The Atlantic Forest was one of the largest rainforests of the Americas, originally covering around 150 million ha (Fig. 1), in highly heterogeneous environmental conditions. Its latitudinal range is around 29°, extending into tropical and subtropical regions. The wide longitudinal range is also important in producing differences in forest composition, because of the decreased rainfall away from the coasts. Coastal areas receive large amounts of rain year-round, reaching more than 4000 mm, while inland forests receive around 1000 mm/year (Câmara, 2003). These geographical characteristics, combined with the large altitudinal range, have favored high diversity and endemism, including more than 20,000 species of plants, 261 species of mammals, 688 species of birds, 200 species of reptiles, 280 species of amphibians, and many more species that still require scientific description (Goerck, 1997, Mittermeier et al., 1999, da Silva and Casteleti, 2003). The Atlantic Forest flora and fauna may include 1–8% of the world’s total species (Silva and Casteleti, 2003).

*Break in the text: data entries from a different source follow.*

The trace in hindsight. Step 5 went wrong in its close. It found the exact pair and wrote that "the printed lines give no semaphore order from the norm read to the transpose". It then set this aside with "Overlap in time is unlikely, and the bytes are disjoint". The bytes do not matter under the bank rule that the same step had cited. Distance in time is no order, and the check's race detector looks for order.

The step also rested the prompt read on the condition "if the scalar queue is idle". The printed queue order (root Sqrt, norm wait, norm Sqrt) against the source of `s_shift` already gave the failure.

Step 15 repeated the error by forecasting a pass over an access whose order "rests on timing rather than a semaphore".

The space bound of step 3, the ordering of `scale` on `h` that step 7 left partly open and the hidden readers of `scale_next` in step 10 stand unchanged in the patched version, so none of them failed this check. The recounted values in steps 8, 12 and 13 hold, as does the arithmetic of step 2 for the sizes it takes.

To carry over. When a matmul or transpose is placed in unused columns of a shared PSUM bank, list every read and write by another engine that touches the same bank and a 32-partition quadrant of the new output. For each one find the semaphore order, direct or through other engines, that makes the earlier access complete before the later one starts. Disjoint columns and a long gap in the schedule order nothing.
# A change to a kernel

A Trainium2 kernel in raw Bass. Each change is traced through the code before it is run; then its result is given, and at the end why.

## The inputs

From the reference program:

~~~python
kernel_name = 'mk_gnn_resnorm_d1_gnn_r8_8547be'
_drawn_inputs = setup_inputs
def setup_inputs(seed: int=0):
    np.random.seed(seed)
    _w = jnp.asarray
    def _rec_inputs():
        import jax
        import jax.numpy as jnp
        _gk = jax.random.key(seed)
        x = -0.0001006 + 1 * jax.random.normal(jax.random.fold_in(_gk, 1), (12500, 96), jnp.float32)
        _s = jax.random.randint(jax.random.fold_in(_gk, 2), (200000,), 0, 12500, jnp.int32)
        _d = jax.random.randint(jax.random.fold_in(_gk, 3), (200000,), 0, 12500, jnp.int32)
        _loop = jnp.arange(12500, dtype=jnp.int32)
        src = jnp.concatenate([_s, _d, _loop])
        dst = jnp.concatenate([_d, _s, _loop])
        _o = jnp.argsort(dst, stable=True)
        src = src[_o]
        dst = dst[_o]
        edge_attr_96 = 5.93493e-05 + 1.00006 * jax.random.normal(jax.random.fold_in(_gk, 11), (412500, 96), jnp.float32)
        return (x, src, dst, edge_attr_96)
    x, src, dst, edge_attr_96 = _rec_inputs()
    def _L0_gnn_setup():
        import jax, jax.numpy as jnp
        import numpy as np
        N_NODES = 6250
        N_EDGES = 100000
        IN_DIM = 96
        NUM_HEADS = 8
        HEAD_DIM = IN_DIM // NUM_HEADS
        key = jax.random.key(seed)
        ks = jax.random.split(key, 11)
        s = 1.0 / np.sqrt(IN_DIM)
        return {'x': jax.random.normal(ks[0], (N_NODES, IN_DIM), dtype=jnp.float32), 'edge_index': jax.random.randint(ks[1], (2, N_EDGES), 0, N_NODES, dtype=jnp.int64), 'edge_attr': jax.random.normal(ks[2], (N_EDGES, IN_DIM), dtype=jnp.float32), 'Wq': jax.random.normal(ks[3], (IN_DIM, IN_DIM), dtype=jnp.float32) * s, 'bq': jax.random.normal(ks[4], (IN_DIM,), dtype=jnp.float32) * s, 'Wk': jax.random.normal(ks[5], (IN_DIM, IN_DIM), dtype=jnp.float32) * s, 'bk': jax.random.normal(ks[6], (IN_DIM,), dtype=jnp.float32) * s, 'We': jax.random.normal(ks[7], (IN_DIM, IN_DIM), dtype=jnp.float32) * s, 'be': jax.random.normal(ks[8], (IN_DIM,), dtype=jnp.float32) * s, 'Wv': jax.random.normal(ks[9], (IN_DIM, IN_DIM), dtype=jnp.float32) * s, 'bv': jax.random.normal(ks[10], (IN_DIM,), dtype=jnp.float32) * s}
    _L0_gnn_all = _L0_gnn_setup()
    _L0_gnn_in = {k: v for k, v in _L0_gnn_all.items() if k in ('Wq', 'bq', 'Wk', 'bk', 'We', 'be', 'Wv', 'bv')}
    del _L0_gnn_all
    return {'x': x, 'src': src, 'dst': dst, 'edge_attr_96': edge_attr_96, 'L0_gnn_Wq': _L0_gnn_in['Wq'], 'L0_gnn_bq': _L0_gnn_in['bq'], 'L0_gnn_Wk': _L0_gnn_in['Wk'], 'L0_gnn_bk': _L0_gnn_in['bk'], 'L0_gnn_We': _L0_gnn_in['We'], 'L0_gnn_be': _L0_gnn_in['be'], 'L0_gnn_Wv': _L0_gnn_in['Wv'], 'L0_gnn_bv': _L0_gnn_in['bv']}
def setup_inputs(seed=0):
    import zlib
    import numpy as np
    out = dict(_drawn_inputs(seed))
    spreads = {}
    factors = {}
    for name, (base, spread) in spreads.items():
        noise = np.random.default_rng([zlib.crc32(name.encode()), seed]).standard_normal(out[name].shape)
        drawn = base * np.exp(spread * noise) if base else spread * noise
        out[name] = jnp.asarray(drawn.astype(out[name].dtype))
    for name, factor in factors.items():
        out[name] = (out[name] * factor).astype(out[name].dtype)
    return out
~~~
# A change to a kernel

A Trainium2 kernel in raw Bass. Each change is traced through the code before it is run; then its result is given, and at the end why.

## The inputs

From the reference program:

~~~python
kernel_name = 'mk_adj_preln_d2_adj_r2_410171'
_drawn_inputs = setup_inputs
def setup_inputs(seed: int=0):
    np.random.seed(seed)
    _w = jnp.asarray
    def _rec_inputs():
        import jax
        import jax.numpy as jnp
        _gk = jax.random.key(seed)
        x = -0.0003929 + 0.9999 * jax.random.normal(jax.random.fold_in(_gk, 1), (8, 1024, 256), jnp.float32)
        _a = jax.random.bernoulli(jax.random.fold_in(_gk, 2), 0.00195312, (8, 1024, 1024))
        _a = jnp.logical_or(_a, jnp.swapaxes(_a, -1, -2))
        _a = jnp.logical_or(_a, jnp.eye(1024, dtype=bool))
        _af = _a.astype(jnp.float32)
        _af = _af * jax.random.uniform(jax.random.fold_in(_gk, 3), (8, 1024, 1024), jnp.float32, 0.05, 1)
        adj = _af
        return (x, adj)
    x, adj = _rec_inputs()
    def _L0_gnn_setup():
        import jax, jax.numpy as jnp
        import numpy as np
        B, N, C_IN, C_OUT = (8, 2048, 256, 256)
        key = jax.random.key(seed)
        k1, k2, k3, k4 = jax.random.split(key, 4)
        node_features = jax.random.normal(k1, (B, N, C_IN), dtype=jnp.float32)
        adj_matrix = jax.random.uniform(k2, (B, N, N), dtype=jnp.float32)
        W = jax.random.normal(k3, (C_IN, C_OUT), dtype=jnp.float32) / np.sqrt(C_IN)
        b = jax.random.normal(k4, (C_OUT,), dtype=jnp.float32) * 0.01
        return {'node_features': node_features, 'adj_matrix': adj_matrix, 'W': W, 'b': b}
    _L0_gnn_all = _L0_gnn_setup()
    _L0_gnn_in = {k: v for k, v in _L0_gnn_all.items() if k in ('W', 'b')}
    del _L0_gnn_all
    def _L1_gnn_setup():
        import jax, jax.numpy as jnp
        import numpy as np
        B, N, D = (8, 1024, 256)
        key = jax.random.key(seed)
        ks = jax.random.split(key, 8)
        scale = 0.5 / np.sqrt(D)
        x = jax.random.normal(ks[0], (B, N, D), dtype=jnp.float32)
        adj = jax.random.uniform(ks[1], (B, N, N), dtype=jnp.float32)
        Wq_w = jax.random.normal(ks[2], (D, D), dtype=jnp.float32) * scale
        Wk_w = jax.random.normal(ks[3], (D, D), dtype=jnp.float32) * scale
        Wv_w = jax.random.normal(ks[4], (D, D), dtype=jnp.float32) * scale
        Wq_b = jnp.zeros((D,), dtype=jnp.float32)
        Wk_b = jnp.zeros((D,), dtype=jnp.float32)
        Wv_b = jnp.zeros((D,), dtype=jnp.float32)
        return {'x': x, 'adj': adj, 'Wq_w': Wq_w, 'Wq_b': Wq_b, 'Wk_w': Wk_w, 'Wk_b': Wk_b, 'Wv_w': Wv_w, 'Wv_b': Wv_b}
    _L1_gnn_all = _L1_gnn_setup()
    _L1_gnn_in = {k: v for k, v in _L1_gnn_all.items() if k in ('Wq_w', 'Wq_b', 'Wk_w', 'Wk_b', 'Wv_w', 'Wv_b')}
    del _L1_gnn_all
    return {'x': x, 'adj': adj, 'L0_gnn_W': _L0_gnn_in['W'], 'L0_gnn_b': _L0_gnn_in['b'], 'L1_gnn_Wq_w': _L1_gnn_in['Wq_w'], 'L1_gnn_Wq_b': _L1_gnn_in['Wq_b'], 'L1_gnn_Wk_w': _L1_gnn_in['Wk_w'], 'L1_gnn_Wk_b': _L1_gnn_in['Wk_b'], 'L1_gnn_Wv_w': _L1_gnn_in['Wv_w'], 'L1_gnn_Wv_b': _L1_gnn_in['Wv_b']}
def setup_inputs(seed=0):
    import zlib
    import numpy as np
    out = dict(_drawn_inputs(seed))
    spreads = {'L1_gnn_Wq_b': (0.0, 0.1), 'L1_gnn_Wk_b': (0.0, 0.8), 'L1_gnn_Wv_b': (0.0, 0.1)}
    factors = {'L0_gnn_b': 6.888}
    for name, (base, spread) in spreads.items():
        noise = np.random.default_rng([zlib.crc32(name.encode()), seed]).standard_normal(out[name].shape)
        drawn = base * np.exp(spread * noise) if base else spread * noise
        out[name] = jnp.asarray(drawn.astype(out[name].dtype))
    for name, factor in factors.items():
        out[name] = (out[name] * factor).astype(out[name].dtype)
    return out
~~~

Most of the remaining Atlantic Forest exists in small fragments (<100 ha; Ranta et al., 1998) that are isolated from each other and are composed by second-growth forests in early to medium stages of succession (Viana et al., 1997, Metzger, 2000, Metzger et al., 2009). The few large fragments survived in locations where the steep terrain made human occupation particularly difficult (Silva et al., 2007). This present-day fragmentation has led to a large proportion of the forest’s vast biodiversity being threatened to extinction; for example more than 70% of the 199 endemic bird species are threatened or endangered (Parker et al., 1996, Stotz et al., 1996, Goerck, 1997).
In these heterogeneous and highly diverse forests, which still hold many still-unknown species (Lewinsohn and Prado, 2005), biodiversity inventories are complex, expensive and time-consuming (Gardner et al., 2008; but see Uehara-Prado et al., 2009). Despite the large amount of biological data generated in the Atlantic Forest region in recent decades (da Silva et al., 2004, da Silva and Casteleti, 2003), the lack of standardized inventory protocols and sampling efforts with poor spatial distribution have resulted in significant geographical data gaps, making it particularly difficult to use this information for conservation planning by the usual methods (see Margules and Pressey, 2000, Groves et al., 2002). At local scales, enough biological data is available for some areas to support conservation plans, but great difficulties arise in planning conservation actions for large regions. Moreover, most of the data are insufficient to properly support conservation planning, and thus, abiotic surrogates such as landscape structure parameters are in most cases the only alternative (Metzger et al., 2008). In this context, the amount of habitat and fragmentation, which are key factors for biodiversity conservation (Wilcox and Murphy, 1985, Fahrig, 2003), are important variables to be considered in landscape planning and management for biodiversity conservation.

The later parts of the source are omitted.